A groundbreaking vaccine, known as iVAC (intratumoural vaccination chimera), holds significant promise for boosting survival rates in individuals afflicted with hard-to-treat cancers. This innovative, one-off jab is administered directly into tumours, operating through a dual mechanism that re-engineers cancer cells to become fully visible to the body’s immune system, thereby prompting the release of disease-fighting T-cells to eradicate the tumour.

Initial testing has yielded compelling results. In studies involving mice with bowel cancer, the iVAC vaccine achieved 100 percent effectiveness, leading to the complete eradication of tumours. Furthermore, separate laboratory tests conducted on human breast cancer cells demonstrated similar success, with the vaccine resulting in their total destruction.

For many decades, the primary approach to cancer treatment relied on established techniques such as chemotherapy and radiotherapy. Chemotherapy employs powerful drugs to halt the reproduction of malignant cells, but its effectiveness diminishes when cancer has metastasized, and it carries significant side-effects, including nausea, hair loss, and heart palpitations, due to its impact on both healthy and cancerous cells. Radiotherapy, which uses high-energy radiation to damage tumour DNA, eradicates approximately 40 percent of cancers on its own but can cause localized side-effects such as skin irritation.

The past 10 to 15 years have witnessed a transformation in the treatment of some cancers with the advent of immunotherapy drugs. This new generation of medicines, including pembrolizumab (used for advanced skin, lung, bladder, breast, and bowel cancers) and nivolumab (for kidney, head, and neck tumours), functions by unleashing the immune system, allowing it to detect and destroy rogue cancer cells. These drugs were developed in response to cancer cells' ability to 'hide' from the body's defences by releasing a protein called PD-L1, which binds to immune cells and instructs them not to attack. Immunotherapy drugs prevent this protein from binding, thus enabling immune cells to identify cancer cells as foreign and launch an aggressive assault.

The impact of existing immunotherapy treatments has been substantial, particularly in cancers like malignant melanoma, a form of skin cancer that was historically difficult to treat. Studies indicate that the five-year survival rate for melanoma patients receiving these drugs (typically via weekly or fortnightly infusions) has improved by around 50 percent since their introduction. Many melanoma patients are now surviving ten years post-diagnosis, a stark contrast to the average six-month survival time in the 1990s.

Despite these dramatic effects for some patients, current immunotherapy drugs do not benefit everyone; only about 40 percent of patients respond fully.
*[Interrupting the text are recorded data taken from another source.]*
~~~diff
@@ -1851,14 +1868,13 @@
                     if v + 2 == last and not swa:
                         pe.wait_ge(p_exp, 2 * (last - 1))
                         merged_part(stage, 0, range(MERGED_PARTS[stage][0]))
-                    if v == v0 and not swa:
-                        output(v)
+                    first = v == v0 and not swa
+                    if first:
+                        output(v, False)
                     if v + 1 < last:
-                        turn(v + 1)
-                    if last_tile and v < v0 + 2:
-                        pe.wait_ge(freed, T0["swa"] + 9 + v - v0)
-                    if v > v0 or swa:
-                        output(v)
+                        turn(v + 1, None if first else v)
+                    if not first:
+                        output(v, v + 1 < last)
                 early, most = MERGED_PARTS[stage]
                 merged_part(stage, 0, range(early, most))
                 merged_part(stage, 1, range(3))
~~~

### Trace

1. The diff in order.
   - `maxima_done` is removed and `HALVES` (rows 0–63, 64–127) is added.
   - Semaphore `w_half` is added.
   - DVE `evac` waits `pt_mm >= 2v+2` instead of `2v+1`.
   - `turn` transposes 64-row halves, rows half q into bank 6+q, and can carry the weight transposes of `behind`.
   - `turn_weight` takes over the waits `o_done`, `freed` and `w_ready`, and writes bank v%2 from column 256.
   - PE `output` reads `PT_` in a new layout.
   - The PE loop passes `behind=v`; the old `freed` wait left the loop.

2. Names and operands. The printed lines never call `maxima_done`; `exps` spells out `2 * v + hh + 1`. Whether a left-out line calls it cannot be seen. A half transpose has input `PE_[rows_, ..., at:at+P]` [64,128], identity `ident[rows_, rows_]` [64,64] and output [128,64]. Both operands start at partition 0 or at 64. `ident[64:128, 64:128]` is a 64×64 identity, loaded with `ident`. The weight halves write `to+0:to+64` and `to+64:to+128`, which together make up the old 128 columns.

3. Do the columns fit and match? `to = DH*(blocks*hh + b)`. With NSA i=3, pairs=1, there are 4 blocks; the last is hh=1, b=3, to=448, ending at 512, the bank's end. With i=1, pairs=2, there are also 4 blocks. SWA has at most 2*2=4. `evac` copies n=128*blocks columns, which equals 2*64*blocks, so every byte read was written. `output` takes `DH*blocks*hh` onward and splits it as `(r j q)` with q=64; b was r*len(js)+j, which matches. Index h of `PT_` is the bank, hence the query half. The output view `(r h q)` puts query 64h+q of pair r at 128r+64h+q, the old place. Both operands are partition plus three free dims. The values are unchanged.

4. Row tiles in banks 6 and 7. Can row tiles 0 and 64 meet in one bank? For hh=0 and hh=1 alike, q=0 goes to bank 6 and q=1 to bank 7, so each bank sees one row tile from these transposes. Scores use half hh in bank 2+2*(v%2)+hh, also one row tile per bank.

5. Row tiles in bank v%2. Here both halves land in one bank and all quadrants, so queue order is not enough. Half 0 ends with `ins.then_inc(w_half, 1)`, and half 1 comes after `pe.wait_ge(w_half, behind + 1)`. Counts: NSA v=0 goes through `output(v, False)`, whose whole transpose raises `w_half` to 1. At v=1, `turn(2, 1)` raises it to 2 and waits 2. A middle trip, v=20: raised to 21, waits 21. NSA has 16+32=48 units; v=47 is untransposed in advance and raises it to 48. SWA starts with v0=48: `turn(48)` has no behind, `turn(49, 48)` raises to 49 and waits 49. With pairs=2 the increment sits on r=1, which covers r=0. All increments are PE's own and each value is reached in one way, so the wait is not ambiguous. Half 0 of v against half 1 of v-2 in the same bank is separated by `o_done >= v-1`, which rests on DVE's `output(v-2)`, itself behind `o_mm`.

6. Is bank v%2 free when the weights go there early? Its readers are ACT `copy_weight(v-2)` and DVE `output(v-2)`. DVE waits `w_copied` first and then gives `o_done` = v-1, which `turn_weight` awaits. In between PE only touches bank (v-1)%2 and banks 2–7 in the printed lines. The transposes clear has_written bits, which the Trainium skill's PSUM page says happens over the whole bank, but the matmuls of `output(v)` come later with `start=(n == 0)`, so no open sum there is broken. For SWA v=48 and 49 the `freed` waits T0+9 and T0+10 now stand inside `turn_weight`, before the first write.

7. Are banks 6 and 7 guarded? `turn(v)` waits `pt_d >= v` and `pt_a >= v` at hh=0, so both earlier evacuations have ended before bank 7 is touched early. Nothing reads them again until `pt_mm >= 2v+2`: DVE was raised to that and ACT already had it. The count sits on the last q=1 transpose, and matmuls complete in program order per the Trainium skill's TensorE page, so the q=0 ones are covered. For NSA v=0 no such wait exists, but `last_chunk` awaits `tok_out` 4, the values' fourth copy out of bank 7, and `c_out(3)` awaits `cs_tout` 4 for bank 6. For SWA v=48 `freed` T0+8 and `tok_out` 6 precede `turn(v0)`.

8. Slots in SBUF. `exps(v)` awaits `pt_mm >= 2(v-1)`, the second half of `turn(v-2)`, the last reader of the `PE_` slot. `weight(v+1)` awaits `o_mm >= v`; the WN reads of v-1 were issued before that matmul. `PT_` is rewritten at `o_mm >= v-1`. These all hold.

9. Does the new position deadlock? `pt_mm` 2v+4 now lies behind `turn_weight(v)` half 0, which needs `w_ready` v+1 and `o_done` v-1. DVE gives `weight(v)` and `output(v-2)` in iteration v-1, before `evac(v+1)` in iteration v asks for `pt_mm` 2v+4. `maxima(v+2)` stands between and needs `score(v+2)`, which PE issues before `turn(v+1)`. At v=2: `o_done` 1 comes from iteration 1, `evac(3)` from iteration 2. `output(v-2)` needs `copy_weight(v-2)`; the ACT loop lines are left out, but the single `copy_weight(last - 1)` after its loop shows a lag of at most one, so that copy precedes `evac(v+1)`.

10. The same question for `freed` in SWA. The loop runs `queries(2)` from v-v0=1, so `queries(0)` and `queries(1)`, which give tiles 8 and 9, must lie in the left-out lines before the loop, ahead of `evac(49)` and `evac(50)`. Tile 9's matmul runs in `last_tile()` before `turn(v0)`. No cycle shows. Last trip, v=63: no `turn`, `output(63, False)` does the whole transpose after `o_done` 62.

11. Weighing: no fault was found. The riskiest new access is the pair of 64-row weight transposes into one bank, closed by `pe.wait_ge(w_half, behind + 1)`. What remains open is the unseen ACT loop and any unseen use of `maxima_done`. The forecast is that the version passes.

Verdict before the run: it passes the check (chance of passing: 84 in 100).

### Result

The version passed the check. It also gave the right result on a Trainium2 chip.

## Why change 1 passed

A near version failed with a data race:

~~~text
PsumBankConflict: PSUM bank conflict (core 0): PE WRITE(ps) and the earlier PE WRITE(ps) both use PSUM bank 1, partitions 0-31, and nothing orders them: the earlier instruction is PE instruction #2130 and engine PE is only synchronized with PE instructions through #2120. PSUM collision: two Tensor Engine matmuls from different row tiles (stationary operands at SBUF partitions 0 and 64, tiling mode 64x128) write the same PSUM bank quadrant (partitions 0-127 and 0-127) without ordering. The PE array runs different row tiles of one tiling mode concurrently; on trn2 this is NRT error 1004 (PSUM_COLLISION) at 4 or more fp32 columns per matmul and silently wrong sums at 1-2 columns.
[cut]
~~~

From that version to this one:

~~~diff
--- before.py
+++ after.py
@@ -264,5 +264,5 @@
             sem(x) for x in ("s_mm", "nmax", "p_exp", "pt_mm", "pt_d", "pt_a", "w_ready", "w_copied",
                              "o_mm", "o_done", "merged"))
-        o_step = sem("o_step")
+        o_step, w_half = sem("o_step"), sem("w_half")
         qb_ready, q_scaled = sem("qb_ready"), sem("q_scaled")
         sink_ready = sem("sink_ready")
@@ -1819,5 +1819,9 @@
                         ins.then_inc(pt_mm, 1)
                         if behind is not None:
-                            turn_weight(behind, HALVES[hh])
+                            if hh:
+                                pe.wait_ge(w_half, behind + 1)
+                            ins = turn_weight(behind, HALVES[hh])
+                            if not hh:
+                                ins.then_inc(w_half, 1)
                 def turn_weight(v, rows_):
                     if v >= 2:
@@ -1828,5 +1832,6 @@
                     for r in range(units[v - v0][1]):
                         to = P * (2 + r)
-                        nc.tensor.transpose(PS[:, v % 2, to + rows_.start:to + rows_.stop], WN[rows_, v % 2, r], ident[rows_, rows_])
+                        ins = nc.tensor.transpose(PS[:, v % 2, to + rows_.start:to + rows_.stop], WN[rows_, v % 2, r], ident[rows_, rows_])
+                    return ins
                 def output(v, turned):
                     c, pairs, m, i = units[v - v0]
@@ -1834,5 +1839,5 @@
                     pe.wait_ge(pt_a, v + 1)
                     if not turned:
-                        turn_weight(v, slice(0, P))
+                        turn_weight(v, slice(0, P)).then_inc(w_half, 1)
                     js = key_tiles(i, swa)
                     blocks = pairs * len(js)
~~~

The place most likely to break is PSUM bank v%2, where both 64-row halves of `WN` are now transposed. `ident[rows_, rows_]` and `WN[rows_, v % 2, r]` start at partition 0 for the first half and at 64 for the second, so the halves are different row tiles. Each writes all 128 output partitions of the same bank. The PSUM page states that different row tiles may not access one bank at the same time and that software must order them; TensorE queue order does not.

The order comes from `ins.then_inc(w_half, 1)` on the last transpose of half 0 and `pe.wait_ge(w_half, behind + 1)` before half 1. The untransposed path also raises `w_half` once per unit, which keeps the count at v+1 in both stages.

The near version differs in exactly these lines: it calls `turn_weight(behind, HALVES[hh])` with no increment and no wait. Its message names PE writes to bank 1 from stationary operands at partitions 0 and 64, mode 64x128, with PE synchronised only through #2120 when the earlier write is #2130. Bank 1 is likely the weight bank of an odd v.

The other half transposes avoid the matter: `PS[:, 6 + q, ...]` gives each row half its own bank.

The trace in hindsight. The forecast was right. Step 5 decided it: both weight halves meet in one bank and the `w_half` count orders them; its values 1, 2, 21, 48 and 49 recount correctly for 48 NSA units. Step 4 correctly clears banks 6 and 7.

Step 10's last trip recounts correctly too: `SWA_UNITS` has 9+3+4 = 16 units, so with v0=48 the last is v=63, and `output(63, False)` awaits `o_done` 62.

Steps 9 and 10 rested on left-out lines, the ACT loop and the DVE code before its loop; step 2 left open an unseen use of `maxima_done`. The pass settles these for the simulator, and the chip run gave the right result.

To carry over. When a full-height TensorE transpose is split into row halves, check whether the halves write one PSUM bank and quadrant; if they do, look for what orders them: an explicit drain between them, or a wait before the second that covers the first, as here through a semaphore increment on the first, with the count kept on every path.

In others, tumours may shrink temporarily only to resume growth weeks or months later. This limited efficacy is believed to occur because T-cells, the immune system's 'killer' cells, can become over-stimulated by a tumour's continuous presence, which can weaken their ability to attack effectively.
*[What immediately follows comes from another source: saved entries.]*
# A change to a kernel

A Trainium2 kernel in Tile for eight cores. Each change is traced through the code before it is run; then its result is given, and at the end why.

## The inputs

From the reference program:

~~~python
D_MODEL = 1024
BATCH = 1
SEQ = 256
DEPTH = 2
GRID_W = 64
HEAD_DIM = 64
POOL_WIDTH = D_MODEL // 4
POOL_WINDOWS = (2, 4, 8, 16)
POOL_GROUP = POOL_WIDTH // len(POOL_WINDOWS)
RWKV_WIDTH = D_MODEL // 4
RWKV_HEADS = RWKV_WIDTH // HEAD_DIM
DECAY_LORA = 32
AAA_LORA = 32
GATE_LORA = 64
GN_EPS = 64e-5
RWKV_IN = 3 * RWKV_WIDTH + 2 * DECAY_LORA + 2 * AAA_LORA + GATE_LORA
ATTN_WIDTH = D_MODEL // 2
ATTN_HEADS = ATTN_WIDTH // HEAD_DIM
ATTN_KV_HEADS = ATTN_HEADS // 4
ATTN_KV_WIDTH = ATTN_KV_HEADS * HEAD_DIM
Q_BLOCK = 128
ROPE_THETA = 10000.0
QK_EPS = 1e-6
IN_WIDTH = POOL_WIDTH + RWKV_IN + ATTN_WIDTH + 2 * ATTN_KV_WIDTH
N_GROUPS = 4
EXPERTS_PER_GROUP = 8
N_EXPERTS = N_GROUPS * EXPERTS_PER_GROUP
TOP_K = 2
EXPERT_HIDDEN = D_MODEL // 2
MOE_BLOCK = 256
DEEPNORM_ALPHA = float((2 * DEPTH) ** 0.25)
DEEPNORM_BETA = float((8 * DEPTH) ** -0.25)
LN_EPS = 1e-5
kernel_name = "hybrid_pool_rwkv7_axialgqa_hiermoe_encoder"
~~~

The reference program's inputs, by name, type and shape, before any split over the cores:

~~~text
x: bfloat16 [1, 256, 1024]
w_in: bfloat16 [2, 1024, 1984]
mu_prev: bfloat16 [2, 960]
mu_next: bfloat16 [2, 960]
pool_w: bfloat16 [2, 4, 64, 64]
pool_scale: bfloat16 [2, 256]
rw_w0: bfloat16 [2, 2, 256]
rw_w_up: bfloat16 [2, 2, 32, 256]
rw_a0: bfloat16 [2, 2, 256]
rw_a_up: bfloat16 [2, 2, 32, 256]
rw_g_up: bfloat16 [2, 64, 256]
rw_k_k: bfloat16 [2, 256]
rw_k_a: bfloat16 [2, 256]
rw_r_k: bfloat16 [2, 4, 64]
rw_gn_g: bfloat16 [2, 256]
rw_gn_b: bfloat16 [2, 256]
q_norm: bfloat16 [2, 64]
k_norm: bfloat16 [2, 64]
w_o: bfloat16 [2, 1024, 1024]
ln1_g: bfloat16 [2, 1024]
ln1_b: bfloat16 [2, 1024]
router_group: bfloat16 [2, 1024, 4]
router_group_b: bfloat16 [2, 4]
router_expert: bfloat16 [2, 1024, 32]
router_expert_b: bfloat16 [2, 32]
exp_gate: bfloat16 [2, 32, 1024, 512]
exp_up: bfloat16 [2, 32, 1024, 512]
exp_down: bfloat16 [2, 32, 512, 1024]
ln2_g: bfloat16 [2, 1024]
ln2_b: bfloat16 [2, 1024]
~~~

The new iVAC vaccine directly addresses these limitations. According to results published in February in the journal Nature, iVAC functions like standard immunotherapy by blocking the PD-L1 protein, preventing cancer cells from evading immune detection. Crucially, it simultaneously chemically reprogrammes cancer cells to proactively attract the attention of killer T-cells. It achieves this by inducing tumour cells to produce an antigen – typically a protein or fat – that is normally found on the surface of foreign invaders like viruses or bacteria. This antigen acts as a 'red flag,' effectively inviting the immune system to dispatch its soldier cells to attack and destroy the cancer.
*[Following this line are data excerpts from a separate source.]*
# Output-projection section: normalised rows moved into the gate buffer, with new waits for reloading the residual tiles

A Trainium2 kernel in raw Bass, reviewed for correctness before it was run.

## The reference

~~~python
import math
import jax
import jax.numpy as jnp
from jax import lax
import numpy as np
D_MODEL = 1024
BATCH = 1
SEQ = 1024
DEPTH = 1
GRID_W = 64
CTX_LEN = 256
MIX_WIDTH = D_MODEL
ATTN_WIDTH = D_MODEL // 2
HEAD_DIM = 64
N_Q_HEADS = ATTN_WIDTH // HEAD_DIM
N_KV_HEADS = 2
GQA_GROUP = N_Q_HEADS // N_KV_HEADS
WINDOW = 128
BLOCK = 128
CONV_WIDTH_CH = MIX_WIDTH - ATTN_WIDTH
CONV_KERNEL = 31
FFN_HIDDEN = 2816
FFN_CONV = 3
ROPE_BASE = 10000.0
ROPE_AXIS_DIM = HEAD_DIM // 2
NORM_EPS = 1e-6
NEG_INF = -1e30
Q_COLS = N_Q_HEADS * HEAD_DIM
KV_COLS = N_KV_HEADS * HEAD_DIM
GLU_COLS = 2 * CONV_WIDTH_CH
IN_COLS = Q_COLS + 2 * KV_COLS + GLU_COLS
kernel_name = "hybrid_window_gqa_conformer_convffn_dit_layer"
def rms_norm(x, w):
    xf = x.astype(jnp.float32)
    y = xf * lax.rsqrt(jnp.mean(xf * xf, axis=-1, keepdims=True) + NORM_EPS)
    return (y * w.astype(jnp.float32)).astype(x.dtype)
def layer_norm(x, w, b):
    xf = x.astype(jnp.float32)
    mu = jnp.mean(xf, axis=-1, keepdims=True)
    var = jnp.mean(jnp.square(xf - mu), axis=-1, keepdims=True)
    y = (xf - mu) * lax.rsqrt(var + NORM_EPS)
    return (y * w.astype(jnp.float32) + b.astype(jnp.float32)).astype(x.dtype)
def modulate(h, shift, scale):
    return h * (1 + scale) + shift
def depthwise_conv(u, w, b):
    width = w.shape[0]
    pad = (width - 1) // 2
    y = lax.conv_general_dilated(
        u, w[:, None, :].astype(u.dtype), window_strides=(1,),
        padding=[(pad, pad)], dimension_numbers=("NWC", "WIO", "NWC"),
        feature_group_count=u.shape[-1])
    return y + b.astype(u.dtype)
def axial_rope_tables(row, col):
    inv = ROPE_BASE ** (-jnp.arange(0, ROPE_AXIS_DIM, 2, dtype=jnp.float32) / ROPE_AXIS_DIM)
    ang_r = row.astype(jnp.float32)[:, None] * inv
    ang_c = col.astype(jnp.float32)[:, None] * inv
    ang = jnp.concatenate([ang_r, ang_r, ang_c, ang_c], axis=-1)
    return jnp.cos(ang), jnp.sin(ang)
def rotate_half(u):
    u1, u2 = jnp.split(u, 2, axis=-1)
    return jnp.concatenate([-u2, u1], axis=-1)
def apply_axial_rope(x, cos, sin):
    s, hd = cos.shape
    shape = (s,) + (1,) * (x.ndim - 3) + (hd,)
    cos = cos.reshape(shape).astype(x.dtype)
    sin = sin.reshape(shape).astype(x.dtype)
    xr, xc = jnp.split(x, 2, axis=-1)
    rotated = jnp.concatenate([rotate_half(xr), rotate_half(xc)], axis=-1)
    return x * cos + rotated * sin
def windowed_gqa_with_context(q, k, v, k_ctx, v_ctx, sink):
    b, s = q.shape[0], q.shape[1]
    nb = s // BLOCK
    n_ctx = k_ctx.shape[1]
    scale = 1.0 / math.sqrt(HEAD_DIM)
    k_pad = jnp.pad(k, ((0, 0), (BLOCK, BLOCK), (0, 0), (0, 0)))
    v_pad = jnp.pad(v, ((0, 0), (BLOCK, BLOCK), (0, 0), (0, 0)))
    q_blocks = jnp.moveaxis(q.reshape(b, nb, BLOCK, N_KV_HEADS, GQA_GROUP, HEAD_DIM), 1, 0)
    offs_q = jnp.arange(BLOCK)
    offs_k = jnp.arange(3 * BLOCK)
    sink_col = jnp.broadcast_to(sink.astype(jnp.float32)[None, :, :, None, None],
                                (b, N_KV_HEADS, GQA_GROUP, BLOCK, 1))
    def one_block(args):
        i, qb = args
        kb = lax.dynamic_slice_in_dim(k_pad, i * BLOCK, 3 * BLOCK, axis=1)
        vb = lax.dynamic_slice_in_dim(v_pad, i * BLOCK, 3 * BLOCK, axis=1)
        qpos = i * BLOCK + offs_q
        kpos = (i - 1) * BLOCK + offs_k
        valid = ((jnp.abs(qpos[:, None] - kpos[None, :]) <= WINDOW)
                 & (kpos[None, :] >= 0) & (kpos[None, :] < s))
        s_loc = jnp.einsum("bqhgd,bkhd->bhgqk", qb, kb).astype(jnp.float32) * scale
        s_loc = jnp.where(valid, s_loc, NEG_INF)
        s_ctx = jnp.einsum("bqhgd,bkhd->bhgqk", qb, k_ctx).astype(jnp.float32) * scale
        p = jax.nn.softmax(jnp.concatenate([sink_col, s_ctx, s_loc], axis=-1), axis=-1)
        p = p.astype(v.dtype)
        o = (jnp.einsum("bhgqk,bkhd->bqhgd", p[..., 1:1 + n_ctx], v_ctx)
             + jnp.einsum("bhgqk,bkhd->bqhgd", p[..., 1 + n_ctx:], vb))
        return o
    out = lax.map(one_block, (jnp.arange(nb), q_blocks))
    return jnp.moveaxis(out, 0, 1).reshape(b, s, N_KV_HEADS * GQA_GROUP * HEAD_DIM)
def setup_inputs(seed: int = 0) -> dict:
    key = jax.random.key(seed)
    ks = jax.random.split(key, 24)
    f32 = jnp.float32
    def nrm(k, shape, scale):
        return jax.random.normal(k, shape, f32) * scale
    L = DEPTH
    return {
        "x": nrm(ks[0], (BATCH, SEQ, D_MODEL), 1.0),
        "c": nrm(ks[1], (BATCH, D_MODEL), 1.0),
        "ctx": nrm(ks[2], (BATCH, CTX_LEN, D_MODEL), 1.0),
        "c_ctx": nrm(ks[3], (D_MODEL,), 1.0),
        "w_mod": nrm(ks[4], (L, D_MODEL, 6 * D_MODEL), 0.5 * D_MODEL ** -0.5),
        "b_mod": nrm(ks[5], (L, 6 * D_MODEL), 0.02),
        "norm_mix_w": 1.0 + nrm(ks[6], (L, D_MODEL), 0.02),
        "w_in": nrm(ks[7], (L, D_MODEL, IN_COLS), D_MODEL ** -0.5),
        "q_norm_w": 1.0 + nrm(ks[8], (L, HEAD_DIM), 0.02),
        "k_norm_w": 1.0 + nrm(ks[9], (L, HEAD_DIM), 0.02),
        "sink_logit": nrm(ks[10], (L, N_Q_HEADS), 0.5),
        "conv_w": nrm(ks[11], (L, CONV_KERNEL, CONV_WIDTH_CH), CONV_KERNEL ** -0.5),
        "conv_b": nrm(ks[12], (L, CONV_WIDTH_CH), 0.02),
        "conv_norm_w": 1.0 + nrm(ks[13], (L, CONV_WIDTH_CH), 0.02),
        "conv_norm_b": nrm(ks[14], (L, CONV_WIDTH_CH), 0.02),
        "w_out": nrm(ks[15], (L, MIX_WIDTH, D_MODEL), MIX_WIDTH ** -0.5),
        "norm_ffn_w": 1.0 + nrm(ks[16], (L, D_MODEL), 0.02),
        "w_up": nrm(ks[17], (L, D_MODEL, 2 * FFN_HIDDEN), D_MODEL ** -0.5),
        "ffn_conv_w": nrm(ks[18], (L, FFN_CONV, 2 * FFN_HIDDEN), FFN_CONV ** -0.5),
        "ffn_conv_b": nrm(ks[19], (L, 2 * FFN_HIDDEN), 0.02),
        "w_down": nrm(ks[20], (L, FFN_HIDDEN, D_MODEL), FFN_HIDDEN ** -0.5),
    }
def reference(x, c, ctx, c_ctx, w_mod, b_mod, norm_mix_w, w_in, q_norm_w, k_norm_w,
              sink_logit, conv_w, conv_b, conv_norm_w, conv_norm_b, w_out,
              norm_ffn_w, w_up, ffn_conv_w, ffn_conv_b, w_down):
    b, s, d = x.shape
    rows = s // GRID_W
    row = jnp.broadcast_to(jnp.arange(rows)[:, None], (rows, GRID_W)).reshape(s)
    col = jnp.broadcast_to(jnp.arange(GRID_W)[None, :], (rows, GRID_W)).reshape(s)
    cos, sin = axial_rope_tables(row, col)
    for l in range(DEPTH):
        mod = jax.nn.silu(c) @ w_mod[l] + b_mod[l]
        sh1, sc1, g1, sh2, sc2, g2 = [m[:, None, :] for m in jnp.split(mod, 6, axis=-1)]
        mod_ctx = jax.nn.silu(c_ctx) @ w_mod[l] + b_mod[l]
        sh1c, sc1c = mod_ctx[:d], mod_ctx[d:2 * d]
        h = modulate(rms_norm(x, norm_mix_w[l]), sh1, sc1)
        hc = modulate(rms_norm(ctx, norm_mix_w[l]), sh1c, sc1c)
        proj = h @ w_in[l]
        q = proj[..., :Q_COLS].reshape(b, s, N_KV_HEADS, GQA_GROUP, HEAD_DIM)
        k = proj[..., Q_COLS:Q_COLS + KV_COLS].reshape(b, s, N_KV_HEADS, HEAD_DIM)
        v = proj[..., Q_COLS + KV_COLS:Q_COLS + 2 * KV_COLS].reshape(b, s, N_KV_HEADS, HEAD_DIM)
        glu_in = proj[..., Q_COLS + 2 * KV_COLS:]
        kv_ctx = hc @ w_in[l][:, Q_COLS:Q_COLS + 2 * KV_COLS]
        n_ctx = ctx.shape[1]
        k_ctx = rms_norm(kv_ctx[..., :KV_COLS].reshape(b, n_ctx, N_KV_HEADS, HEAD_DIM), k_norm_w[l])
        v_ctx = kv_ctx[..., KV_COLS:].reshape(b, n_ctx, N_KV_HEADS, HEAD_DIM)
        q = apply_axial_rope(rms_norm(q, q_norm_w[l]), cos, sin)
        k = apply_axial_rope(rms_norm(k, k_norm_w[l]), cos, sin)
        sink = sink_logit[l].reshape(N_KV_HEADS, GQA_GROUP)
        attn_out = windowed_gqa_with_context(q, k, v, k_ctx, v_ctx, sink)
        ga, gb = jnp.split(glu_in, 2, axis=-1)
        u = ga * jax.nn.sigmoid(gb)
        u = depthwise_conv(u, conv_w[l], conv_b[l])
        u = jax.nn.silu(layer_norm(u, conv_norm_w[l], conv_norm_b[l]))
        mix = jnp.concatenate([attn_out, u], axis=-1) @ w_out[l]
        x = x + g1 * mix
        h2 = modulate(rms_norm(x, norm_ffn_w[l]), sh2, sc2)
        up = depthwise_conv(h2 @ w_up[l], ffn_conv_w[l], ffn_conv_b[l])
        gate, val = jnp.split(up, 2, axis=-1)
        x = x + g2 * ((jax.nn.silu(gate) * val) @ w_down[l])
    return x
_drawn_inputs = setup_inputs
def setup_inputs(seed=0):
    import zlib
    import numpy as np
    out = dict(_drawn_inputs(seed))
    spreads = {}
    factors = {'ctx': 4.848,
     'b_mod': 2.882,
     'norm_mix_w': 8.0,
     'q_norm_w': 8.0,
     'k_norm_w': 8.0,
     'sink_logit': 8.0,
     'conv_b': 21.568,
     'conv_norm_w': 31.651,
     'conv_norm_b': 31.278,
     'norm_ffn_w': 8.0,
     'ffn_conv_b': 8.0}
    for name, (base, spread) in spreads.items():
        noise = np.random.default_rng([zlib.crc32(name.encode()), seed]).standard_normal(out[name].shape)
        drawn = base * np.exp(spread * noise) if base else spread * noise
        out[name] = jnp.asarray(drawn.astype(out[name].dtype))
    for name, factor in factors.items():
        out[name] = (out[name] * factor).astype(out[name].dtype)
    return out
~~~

While cancer cells already produce antigens, their signal is often weak, enabling tumours to escape the full force of the immune system. Developed by scientists at Peking University in China, the iVAC vaccine significantly amplifies this antigen response, allowing the body’s defences to react much more aggressively. The developers intend to test the vaccine on patients in the coming years, aiming to improve survival rates for the most challenging tumours, though the specific cancers to be targeted and potential side-effects remain under investigation.

Experts in the field are optimistic about this new approach. Professor Tim Elliott, an immuno-oncology specialist at the University of Oxford, highlights the immense promise of drugs that both prevent immune evasion and compel cancer cells to attract killer T-cells. He notes, 'It combines two mechanisms in one drug and is generating a lot of excitement,' adding that similar intravenous approaches are already being explored in trials. However, challenges persist. Professor Karl Peggs, a professor of cancer immunotherapy at University College London Hospitals NHS Foundation Trust, acknowledges the scientific elegance of delivering these two elements of treatment for mice experiments but points out the clinical difficulties. Direct tumour injection is feasible for single large masses, but it becomes considerably more challenging when cancer is widely disseminated in numerous tiny tumours, or when tumours are small, inaccessible, or hard to locate.